When the news breaks, it causes a national sensation. Amanda cannot believe it when she hears about the cruelty allegations against Olympia. Still owing Olympia for saving her life, Amanda mounts a secret vigil on Rott’s Circus, armed with a camera. So when Phipps presents his evidence of Olympia’s ‘cruelty’ at the trial, the defence counters with Amanda’s photographs of Linda Rott ill treating Prince in that manner. Linda flies into such a tantrum at being caught out that she has to be restrained by policemen, and her guilt is exposed to the court. The reactions of LOLA and the fate of the Rotts are not recorded, but of course the jury acquits Olympia – and after an extremely short deliberation, lasting barely twenty minutes.
Three days later Olympia is reunited with Prince and now has official proof of ownership. The same month (and one panel later) Olympia wins her Olympic gold. When she returns to Britain, Carsie is waiting for her. Carsie’s mother had passed over but left a house in Malta that she invites Olympia and Prince to share.
When Olympia Jones was first published there could be no doubt it was inspired by the 1976 Montreal Olympics. Montreal was extremely topical in Tammy’s 1976 year, probably because Bella was making a bid for it in her 1976 story. Olympia certainly had more luck at the Olympics than Bella, who had to settle for participating in the opening ceremony after being denied the chance to compete. Olympia Jones does not specifically refer to Montreal or any other particular Olympic Games, so it does not become dated as the 1976 Bella story would.

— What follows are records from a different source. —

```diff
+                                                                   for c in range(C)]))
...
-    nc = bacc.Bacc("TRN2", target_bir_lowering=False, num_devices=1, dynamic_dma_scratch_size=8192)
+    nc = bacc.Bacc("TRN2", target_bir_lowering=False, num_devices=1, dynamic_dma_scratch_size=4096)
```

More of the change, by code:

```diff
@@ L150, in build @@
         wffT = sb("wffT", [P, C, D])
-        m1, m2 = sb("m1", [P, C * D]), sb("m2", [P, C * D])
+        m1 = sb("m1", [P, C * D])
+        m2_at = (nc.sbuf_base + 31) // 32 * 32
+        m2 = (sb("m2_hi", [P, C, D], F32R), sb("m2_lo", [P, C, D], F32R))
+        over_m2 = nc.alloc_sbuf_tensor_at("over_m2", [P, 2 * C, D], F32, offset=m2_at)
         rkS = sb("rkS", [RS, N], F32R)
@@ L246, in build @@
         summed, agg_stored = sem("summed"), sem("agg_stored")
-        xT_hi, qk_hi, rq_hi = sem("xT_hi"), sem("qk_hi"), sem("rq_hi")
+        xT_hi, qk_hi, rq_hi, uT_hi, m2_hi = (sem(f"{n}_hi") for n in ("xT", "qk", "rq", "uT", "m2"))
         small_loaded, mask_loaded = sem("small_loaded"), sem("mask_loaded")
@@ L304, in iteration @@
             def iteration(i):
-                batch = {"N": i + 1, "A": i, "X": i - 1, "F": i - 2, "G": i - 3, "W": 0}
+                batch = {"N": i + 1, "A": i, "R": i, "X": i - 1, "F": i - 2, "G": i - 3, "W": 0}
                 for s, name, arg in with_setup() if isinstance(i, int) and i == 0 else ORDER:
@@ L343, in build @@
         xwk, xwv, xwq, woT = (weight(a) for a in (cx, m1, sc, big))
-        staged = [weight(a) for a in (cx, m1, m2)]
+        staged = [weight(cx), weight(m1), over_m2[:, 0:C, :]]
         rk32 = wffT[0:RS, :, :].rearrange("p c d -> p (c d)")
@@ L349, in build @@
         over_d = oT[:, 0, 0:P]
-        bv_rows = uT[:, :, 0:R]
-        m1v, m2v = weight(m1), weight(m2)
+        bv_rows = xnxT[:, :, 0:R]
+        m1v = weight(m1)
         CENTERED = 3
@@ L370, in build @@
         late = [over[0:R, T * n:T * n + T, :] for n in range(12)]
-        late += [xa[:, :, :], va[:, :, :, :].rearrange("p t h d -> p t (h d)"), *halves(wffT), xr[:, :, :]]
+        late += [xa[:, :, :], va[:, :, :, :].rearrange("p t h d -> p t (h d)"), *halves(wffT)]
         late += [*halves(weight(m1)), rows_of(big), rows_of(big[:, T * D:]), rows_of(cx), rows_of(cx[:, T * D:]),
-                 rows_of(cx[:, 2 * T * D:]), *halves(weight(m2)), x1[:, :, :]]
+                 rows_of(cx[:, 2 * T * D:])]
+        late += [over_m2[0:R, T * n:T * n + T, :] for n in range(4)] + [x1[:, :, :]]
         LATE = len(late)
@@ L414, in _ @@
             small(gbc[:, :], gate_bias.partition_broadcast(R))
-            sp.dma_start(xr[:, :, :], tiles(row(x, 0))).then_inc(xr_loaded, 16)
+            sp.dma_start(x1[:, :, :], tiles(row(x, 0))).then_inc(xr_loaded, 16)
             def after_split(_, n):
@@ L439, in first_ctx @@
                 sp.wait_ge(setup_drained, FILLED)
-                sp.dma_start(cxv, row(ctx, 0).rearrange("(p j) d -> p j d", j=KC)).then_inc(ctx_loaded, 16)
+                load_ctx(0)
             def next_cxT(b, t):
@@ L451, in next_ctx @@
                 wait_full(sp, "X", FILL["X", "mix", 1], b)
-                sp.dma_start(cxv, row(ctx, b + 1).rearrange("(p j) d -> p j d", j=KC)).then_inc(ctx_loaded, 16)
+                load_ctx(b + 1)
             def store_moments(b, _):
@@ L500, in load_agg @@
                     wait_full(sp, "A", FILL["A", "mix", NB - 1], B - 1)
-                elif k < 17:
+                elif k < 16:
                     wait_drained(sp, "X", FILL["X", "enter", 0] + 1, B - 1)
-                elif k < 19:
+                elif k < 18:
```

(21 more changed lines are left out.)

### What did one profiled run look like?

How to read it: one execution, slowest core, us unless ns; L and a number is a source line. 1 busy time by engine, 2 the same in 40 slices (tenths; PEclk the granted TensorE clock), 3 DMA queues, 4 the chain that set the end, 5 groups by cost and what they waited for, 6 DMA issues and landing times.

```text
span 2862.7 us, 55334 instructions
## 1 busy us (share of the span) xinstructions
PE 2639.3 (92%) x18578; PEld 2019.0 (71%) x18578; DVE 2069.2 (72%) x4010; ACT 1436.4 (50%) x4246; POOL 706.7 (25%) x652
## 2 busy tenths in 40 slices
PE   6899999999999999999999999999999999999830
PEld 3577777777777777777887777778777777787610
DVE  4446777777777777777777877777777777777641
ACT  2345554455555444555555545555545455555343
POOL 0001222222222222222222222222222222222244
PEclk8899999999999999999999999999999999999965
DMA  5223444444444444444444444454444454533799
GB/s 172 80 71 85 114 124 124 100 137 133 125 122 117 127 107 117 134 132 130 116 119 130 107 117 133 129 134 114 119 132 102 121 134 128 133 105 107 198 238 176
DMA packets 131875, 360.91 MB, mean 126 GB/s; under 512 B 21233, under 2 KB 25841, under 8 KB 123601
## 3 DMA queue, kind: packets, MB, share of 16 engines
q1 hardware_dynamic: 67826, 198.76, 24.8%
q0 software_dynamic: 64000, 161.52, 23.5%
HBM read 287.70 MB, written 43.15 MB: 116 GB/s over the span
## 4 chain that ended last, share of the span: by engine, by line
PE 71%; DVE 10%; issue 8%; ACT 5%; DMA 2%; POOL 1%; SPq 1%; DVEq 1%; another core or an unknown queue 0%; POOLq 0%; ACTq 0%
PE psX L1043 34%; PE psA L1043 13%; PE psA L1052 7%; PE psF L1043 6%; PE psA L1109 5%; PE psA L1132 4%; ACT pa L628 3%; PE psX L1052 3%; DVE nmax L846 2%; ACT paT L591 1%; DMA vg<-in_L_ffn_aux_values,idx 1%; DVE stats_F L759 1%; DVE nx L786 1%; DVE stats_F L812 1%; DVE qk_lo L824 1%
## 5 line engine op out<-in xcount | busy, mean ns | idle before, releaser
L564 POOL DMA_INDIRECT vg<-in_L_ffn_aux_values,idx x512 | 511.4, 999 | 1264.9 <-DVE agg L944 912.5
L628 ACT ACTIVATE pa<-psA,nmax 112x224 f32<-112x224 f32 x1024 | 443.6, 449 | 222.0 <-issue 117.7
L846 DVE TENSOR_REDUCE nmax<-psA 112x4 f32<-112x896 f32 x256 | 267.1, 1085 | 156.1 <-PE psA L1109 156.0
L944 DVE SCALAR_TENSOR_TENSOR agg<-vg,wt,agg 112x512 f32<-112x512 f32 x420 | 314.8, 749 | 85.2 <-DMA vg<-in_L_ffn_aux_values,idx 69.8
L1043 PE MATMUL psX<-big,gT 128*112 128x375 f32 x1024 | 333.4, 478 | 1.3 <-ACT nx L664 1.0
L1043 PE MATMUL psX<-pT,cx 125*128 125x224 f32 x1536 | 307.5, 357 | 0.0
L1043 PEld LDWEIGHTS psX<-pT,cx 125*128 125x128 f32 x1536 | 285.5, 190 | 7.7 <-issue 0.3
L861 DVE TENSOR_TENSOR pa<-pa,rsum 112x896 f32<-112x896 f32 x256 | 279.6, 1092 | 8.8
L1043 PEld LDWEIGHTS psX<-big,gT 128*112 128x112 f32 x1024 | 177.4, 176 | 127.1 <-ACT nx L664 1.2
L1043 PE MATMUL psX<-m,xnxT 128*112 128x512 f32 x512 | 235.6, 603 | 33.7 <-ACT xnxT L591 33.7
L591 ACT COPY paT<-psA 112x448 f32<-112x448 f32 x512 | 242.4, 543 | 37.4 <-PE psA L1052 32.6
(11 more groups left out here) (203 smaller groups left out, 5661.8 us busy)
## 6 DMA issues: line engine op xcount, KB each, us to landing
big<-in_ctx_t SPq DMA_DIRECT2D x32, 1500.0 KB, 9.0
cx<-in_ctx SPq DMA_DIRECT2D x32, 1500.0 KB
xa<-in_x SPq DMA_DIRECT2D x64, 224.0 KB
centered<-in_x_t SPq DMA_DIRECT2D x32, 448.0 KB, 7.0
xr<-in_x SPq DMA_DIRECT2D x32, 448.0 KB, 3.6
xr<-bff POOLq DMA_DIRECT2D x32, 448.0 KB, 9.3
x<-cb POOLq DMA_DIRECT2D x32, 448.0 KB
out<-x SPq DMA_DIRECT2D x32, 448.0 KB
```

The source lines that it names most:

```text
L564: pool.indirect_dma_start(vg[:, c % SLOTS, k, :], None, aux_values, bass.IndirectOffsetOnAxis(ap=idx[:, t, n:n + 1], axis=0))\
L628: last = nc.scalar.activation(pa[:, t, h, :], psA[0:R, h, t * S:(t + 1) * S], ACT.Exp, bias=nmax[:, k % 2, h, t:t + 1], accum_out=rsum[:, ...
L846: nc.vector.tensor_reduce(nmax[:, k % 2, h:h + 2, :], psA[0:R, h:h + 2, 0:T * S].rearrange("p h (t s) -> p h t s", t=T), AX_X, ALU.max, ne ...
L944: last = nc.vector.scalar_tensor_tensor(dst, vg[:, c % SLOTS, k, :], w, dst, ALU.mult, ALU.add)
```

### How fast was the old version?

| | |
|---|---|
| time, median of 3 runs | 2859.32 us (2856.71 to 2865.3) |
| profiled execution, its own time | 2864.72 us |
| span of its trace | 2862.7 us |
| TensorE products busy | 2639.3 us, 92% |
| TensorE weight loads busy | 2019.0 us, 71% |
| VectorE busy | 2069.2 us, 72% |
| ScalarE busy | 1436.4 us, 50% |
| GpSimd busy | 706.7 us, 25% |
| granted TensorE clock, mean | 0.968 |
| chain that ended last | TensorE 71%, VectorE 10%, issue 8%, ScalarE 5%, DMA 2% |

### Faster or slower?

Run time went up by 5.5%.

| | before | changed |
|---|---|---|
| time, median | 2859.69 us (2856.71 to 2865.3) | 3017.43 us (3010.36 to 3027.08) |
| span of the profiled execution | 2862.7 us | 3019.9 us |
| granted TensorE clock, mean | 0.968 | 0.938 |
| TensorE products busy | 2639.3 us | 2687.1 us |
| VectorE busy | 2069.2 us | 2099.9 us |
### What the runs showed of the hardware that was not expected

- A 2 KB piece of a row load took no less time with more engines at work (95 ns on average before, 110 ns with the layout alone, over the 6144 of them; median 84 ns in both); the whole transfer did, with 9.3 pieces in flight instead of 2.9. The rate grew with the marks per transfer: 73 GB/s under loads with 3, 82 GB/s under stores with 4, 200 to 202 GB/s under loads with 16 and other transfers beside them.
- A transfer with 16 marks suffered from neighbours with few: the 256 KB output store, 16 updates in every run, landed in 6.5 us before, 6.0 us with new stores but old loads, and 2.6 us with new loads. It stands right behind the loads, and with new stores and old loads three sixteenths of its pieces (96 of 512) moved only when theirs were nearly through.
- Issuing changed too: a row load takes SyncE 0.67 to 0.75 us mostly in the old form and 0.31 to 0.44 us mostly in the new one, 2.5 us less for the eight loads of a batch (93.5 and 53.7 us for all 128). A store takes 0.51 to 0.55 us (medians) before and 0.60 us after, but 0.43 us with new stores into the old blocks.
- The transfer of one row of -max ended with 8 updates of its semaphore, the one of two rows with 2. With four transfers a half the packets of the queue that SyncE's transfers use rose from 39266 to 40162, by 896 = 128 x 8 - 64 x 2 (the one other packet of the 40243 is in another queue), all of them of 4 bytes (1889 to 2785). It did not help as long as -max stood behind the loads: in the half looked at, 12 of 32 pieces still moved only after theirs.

In terms of plotting Olympia is far superior to the 1976 Bella story, which turned into a rather silly plot line of Bella getting lost on the Continent while striving to reach the Games she can’t even compete in – and all without her passport! In contrast, Olympia has a strong, tightly plotted and well-paced storyline (except for the final episode, which feels a bit crammed), and strong characters whose ambitions, faults and personalities drive the plot in an exciting, dramatic manner.
Olympia was so popular that she was brought back by popular demand in 1981. Olympia also makes some humorous cameo appearances in Wee Sue’s special story commemorating Tammy’s 10th birthday issue, which is further proof of what a classic she had become.
The story has so much to make it so popular. First, it is a horse story, and horse stories are always a huge draw for readers. While not a Cinderella story as such, fairy tale elements are evident. Although there is no family relationship between Olympia and Linda, the relationship they share reads like the formula of “The Two Stepsisters” (one good, exploited stepsister, one bad, spoilt stepsister). The wicked stepmother (replaced by Mr Rott) ill-treats the good stepdaughter (Olympia) and spoils her bad daughter (Linda). But as in the fairy tale, it is the spoilt ways of the bad stepdaughter that are her undoing and that of her over-indulgent parent. The good stepdaughter is rewarded with gold (the medal?) and a royal.
The contrast between Olympia and Linda, particularly in their attitudes to animals, is what really sets up the foundation for the story to follow. Much of Linda’s bad character is rooted in her upbringing. Her mother is absent and her father has spoiled her. And he is definitely not a savoury role model for his daughter. He is forced to tolerate Olympia in Linda’s act while Mr Jones is present, but has no compunction in dropping her once Mr Jones is dead, just to indulge his daughter. Although cruelty has not erupted in his circus before and he does not seem to mistreat his animals, he does not reprimand Linda for her cruelty to Prince. His anger towards her is over nearly getting him into trouble with LOLA. And he is virtually the cackling, twirling-moustached villain as he drives to LOLA to put their conspiracy against Olympia into operation.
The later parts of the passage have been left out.